Desorption behavior and mechanism of yttrium ions from ion-adsorption type rare earths ore

Ion-adsorption type rare earths ore (IREO) is an important strategic resource that can be leached in-situ using electrolytes such as NH4+, Mg2+, and Al3+. However, the use of NH4+ was restricted due to ammonia-nitrogen pollution, regarding in-situ leaching agents still remain controversial. It is imperative to comprehensively and systematically investigate the desorption mechanism of rare earth elements (REEs) from a microscopic perspective, especially when using Mg2+ and Al3+ as leaching agents.
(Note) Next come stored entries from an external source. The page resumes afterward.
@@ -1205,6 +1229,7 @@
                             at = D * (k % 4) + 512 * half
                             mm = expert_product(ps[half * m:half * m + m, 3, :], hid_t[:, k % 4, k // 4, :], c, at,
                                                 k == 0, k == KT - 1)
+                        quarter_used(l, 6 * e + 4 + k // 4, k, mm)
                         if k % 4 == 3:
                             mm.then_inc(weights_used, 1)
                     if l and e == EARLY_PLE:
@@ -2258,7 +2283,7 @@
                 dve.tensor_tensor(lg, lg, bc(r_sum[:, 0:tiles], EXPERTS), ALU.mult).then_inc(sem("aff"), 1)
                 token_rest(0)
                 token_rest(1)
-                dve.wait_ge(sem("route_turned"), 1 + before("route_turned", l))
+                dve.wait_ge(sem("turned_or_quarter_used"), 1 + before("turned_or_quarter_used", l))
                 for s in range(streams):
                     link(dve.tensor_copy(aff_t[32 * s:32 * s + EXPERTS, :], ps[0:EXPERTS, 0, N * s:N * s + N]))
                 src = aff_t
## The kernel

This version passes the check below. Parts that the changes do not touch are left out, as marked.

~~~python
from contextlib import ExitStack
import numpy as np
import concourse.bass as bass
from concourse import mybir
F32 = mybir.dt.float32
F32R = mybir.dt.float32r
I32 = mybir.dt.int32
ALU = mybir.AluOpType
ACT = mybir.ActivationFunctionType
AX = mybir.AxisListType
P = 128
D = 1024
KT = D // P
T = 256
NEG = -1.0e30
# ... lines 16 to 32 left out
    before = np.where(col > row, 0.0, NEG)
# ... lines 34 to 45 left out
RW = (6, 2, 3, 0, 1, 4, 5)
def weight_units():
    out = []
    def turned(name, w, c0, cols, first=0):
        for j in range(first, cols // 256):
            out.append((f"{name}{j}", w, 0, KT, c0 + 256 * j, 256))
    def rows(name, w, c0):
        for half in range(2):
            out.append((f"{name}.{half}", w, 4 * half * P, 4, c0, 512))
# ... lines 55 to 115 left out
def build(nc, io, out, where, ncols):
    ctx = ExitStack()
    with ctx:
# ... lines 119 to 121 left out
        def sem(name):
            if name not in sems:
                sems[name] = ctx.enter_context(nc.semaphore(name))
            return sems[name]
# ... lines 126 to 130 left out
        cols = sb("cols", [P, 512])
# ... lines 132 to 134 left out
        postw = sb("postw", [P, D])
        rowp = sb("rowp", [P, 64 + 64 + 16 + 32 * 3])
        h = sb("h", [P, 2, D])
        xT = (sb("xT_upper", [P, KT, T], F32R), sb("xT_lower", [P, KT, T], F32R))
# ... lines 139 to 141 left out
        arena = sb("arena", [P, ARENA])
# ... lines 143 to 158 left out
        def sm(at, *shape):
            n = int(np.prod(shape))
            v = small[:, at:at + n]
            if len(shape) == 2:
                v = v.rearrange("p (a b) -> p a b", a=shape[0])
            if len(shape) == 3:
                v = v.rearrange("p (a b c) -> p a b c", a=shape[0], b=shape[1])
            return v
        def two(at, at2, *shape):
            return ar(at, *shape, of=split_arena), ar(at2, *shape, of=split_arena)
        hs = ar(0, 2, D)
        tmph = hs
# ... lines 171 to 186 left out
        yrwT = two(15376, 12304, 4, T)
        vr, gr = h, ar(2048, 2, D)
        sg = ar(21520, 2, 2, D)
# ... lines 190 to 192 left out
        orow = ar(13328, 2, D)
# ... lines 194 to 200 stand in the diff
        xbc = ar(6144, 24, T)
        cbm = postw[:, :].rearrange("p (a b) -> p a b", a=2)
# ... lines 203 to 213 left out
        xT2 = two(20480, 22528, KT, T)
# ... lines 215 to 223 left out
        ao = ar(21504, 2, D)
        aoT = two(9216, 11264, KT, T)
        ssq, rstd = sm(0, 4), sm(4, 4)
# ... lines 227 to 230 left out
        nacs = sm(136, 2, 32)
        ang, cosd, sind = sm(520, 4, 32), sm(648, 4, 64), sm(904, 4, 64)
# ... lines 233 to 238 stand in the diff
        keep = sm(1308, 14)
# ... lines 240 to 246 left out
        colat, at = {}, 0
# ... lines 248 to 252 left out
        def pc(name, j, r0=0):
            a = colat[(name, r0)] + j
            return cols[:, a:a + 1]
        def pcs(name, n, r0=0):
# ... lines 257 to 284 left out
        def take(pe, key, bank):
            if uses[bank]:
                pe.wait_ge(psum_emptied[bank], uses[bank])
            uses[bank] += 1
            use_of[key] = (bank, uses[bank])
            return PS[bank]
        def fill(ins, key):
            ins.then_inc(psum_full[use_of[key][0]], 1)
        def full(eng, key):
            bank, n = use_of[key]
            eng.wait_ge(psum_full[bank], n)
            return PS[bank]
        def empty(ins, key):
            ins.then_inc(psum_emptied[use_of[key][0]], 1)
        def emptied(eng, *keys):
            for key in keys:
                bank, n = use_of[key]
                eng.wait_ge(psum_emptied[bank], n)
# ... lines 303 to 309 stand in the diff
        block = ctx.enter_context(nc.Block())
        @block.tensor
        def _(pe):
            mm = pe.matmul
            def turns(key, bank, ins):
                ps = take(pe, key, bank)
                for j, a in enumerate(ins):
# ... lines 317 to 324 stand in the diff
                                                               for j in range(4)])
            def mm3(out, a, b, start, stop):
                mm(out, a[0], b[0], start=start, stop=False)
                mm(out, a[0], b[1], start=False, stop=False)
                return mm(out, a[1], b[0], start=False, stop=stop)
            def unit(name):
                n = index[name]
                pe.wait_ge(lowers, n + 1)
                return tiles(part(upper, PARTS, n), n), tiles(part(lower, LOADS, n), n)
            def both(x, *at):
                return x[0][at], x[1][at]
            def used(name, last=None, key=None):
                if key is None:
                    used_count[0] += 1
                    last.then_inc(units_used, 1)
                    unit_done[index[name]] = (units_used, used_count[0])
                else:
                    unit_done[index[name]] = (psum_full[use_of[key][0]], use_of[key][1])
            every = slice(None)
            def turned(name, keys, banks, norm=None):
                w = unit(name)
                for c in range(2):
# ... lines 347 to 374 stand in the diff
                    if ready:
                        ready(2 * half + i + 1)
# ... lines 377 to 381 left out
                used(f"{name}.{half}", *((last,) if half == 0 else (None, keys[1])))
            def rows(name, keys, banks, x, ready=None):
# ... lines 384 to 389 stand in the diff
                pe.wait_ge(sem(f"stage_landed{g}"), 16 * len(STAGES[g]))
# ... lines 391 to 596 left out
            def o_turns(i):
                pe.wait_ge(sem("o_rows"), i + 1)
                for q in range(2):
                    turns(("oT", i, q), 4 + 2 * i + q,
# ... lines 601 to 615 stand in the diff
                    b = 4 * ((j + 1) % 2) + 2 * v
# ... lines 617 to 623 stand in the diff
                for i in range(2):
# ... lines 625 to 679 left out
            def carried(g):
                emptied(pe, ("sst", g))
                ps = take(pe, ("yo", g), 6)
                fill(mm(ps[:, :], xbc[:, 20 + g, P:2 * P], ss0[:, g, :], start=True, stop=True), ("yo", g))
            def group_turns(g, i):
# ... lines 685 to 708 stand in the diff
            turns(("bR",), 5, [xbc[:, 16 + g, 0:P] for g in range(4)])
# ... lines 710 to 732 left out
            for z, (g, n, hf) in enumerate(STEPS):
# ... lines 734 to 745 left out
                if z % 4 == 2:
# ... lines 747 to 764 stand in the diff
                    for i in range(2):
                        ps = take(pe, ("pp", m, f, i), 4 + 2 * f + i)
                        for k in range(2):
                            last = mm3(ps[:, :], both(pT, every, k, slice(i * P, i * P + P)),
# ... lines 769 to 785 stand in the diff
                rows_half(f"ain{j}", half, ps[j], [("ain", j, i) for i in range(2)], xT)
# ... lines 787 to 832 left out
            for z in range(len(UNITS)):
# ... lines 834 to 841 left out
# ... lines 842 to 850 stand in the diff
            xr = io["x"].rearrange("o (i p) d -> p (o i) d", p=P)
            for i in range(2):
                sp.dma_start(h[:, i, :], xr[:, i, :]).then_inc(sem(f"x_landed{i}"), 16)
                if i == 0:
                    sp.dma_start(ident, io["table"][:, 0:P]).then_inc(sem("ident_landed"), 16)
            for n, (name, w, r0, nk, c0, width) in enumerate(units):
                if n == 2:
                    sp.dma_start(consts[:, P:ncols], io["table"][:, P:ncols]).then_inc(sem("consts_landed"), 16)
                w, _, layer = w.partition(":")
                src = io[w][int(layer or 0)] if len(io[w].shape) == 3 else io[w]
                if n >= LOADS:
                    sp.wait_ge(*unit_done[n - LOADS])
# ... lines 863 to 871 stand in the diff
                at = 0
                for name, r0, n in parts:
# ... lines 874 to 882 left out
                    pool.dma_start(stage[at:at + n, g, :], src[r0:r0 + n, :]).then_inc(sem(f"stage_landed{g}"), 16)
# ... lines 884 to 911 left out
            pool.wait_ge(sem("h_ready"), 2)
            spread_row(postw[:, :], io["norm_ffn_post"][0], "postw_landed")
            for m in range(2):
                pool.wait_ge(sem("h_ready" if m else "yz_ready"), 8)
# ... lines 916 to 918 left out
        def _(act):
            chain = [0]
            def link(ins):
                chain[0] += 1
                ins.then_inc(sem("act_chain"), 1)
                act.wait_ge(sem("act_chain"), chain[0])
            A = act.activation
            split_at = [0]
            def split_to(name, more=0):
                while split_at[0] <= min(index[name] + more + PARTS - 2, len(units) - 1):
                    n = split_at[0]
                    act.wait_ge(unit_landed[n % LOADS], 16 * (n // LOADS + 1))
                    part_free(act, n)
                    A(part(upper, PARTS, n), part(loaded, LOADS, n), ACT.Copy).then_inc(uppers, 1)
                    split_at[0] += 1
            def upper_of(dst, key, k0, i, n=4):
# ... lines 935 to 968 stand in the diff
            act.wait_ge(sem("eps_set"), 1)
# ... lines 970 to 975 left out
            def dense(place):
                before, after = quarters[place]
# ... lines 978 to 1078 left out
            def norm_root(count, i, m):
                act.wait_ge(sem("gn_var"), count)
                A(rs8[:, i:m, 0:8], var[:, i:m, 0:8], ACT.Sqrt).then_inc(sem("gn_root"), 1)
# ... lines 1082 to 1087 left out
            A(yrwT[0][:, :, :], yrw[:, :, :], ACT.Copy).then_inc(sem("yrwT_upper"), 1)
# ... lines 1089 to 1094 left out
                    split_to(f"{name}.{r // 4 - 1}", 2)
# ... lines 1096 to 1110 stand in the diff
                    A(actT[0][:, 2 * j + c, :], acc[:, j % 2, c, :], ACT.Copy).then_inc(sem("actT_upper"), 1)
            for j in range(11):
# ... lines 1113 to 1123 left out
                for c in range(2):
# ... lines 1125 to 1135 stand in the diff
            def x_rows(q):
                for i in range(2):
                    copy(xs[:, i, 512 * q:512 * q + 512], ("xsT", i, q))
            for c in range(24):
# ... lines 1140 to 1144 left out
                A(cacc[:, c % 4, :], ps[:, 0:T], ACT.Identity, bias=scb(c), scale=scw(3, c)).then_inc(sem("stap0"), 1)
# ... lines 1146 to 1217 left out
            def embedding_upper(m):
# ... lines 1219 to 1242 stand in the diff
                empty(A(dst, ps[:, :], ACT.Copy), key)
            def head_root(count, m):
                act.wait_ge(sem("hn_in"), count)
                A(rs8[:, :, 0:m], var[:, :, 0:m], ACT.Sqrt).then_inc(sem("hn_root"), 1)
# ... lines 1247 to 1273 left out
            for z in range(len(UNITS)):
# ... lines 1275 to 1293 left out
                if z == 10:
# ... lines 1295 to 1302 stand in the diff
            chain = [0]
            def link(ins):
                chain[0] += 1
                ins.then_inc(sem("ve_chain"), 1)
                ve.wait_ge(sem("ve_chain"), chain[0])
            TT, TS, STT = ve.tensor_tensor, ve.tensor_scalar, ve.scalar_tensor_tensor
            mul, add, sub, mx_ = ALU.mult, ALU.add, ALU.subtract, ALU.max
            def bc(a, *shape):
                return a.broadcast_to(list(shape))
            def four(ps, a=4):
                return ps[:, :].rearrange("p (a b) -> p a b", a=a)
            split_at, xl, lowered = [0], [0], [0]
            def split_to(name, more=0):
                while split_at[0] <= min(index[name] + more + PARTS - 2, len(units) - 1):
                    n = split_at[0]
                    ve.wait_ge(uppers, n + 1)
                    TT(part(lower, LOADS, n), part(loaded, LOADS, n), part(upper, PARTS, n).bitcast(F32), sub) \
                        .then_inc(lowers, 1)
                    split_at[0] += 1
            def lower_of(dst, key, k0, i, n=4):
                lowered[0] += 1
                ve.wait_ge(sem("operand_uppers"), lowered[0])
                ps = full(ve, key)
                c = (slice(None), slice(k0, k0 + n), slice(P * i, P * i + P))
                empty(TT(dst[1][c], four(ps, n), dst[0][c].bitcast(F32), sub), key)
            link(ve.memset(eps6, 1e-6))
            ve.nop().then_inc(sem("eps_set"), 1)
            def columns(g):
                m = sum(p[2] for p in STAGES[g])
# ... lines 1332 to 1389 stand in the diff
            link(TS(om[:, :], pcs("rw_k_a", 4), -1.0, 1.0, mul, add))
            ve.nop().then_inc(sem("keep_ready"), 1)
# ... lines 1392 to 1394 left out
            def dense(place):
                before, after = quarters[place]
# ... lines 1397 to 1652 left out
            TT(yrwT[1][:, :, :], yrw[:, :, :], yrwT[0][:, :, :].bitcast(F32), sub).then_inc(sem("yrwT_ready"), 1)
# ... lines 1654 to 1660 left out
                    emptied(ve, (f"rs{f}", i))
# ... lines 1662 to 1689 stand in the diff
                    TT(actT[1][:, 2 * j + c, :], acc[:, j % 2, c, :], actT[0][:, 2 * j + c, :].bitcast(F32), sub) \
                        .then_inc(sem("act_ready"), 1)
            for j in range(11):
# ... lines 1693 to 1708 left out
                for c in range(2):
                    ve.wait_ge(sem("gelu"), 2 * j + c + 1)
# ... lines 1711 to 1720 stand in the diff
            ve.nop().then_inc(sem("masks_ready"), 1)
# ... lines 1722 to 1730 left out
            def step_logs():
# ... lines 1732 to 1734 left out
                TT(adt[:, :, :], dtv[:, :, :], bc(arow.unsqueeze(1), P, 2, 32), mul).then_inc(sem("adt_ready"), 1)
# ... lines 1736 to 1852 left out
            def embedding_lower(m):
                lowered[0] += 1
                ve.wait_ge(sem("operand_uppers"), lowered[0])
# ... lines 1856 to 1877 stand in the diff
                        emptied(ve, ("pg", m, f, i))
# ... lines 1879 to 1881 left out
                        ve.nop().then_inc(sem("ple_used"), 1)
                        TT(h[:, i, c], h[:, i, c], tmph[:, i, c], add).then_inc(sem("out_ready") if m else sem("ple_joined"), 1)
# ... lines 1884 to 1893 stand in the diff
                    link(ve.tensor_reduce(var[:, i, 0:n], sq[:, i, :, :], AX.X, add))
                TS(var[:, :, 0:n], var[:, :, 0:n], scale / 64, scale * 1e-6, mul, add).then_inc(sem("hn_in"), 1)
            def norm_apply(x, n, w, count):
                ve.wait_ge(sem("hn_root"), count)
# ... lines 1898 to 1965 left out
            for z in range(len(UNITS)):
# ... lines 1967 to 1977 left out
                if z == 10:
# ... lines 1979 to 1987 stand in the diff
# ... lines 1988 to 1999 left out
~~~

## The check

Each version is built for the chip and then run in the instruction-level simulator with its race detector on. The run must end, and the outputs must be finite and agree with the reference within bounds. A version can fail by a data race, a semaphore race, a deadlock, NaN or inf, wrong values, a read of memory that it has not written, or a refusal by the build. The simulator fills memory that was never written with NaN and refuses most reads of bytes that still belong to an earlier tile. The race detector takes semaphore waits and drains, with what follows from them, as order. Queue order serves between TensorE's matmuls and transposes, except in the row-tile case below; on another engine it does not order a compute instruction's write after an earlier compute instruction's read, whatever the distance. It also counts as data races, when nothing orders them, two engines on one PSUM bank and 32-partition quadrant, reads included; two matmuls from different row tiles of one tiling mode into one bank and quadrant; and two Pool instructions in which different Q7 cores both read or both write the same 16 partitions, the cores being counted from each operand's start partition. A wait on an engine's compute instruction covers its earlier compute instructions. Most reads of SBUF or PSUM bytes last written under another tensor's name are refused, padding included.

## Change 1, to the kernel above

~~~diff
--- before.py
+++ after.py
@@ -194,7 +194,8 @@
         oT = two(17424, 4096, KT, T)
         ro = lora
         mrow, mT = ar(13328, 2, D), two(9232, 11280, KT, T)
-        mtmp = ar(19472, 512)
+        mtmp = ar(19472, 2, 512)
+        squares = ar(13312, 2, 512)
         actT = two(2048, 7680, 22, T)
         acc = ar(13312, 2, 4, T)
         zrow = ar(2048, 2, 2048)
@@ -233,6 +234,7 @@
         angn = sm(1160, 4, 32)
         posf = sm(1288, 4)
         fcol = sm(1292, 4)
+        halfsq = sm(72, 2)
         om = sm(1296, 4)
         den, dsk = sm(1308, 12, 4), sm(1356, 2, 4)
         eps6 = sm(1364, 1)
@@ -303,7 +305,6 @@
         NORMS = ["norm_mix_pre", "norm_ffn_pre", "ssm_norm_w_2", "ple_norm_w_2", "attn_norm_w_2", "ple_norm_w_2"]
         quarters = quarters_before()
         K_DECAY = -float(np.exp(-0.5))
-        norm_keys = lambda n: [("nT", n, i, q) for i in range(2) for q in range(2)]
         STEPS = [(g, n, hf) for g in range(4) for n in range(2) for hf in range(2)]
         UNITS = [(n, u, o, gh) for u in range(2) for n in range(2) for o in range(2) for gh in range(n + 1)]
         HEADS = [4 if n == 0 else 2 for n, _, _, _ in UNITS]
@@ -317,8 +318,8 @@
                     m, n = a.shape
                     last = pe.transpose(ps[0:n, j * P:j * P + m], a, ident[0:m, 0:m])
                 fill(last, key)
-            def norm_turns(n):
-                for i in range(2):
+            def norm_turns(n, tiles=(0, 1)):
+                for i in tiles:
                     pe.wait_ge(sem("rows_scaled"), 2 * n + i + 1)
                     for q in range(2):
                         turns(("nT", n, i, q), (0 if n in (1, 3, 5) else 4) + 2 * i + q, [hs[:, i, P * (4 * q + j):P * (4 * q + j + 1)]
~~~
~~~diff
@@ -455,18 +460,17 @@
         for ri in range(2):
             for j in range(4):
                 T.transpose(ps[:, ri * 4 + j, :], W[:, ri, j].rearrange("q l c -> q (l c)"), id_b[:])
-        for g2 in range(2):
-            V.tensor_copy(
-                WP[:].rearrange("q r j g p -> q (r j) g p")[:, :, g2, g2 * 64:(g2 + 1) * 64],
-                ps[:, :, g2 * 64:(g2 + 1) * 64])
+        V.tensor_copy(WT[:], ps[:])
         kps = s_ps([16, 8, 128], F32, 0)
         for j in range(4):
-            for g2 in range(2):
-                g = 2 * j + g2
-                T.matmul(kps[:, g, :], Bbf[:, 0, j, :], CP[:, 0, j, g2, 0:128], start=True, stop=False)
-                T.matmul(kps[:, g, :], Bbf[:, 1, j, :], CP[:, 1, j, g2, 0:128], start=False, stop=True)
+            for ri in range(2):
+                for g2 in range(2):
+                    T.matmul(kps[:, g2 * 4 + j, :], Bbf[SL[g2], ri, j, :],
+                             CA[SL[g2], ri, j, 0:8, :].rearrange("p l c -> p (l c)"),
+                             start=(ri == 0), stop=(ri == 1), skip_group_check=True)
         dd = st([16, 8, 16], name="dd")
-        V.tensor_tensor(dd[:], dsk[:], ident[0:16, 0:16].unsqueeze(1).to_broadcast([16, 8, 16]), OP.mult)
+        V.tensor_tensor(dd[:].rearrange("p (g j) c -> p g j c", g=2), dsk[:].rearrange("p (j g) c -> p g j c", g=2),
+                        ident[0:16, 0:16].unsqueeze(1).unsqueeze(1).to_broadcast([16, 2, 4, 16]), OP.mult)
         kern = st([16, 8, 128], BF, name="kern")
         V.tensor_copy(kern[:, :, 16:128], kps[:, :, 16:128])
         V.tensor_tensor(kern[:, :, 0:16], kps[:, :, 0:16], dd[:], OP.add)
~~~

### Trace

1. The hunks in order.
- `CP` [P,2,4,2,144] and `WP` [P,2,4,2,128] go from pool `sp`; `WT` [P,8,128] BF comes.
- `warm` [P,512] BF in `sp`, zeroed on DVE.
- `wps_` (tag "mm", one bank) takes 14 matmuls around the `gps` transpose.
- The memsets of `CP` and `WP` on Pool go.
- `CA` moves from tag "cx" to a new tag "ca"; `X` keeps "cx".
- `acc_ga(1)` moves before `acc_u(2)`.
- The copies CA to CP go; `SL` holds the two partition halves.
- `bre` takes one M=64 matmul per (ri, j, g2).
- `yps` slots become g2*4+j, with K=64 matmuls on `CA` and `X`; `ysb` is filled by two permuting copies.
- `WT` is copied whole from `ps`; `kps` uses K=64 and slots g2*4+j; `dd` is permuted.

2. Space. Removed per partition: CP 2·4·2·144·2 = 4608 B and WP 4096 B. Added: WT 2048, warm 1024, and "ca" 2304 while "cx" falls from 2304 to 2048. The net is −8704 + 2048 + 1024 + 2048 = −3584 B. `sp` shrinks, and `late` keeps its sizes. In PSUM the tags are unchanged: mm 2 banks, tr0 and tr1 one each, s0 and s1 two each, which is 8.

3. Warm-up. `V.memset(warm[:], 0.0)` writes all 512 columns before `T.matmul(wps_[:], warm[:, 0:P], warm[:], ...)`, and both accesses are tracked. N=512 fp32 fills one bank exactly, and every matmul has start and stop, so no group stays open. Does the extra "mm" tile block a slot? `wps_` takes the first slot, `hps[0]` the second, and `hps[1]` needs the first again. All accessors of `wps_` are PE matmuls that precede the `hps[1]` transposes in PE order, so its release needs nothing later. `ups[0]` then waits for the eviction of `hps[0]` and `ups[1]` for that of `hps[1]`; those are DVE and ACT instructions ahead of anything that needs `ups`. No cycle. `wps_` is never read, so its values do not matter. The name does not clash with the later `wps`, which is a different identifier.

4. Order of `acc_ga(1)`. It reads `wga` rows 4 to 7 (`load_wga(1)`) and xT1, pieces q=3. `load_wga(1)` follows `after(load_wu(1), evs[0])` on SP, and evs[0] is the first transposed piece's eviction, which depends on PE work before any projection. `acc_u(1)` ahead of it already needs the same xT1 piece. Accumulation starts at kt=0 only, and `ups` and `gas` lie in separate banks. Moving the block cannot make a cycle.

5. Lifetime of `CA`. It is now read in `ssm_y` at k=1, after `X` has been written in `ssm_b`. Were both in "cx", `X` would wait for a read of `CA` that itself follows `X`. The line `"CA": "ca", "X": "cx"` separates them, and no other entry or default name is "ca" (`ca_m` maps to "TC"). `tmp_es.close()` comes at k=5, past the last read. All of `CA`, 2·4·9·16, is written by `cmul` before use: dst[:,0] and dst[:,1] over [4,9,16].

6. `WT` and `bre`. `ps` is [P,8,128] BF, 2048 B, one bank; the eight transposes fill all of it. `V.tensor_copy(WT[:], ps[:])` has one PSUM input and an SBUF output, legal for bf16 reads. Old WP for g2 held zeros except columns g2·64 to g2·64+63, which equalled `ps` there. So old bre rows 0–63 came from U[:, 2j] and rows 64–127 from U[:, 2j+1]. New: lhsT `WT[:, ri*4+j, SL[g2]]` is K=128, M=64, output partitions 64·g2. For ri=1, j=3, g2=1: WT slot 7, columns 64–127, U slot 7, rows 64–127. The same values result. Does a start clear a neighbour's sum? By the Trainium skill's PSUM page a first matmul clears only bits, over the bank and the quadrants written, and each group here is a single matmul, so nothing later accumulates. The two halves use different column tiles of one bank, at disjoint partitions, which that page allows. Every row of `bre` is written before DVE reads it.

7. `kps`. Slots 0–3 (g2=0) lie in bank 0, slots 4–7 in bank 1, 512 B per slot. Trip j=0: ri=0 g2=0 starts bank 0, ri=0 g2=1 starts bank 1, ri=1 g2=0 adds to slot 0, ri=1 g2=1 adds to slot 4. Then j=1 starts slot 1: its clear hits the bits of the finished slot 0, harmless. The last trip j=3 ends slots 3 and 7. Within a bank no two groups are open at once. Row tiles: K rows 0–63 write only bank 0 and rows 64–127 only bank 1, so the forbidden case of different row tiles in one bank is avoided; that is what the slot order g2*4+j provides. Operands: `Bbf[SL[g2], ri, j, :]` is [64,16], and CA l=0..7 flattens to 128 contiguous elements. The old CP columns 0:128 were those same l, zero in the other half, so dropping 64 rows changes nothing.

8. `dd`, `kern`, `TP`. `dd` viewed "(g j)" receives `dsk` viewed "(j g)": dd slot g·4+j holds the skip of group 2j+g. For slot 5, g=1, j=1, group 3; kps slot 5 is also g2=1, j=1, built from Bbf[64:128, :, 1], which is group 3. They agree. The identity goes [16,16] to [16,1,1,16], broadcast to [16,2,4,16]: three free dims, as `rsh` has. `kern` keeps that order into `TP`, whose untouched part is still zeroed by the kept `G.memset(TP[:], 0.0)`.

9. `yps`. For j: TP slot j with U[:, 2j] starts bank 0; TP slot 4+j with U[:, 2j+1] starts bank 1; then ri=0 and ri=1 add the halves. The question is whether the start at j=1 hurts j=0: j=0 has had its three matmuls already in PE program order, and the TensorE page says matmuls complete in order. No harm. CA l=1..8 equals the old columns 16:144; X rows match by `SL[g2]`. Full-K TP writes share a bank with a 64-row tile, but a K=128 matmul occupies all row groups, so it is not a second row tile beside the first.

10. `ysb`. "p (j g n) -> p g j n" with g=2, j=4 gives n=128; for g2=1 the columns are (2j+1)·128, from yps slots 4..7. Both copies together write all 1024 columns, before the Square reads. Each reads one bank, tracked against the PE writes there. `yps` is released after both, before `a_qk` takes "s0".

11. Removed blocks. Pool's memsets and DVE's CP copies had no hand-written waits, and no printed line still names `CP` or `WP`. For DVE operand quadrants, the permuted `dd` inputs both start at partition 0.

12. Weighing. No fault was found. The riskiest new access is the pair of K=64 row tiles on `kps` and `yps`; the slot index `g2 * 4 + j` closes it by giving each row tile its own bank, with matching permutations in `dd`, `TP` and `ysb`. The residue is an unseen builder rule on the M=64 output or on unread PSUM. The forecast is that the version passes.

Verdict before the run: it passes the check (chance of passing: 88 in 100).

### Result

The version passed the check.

In this manuscript, the desorption behavior and mechanism of Y3+ from ADY (IREO as adsorbents loaded with Y3+) were studied, along with a comparison of the Y3+ desorption capabilities of Mg2+ and Al3+ as leaching agents. The results showed that Y3+ could be effectively desorbed from IREO by both Mg2+ and Al3+, with Y3+ desorption yields of 93.1 % (pH 3.2, 0.06 mol/L) for Al3+ and 88.6 % (pH 6.0, 0.3 mol/L) for Mg2+, respectively. The superior Y3+ desorption capability of Al3+ arises from its higher valence, greater electronegativity, and smaller ionic radius compared to Mg2+. The higher valence imparts Al3+ greater charge density, while the greater electronegativity enables Al3+ to more readily substitute for Y3+. Additionally, the smaller ionic radius facilitates the entry of Al3+ into clay minerals interlayers. At high H+ concentrations, the Y3+ desorption capabilities of Mg2+ and Al3+ were both higher than at the original pH without acid addition, primarily due to the influence of H+, which could leach Y3+ from the un-exchangeable phase, but also significantly increased the leaching of impurities. The isotherms and kinetics demonstrated the desorption of Y3+ in the case of Mg2+ and Al3+ existing followed the Langmuir and pseudo-second-order models, indicating homogeneous, chemisorption-governed processes. Furthermore, ATR-FTIR, XPS, and DFT results revealed Y3+ desorption occurred by breaking SiOY bonds and ion exchange with Mg2+/Al3+ to form SiOMg/Al bonds.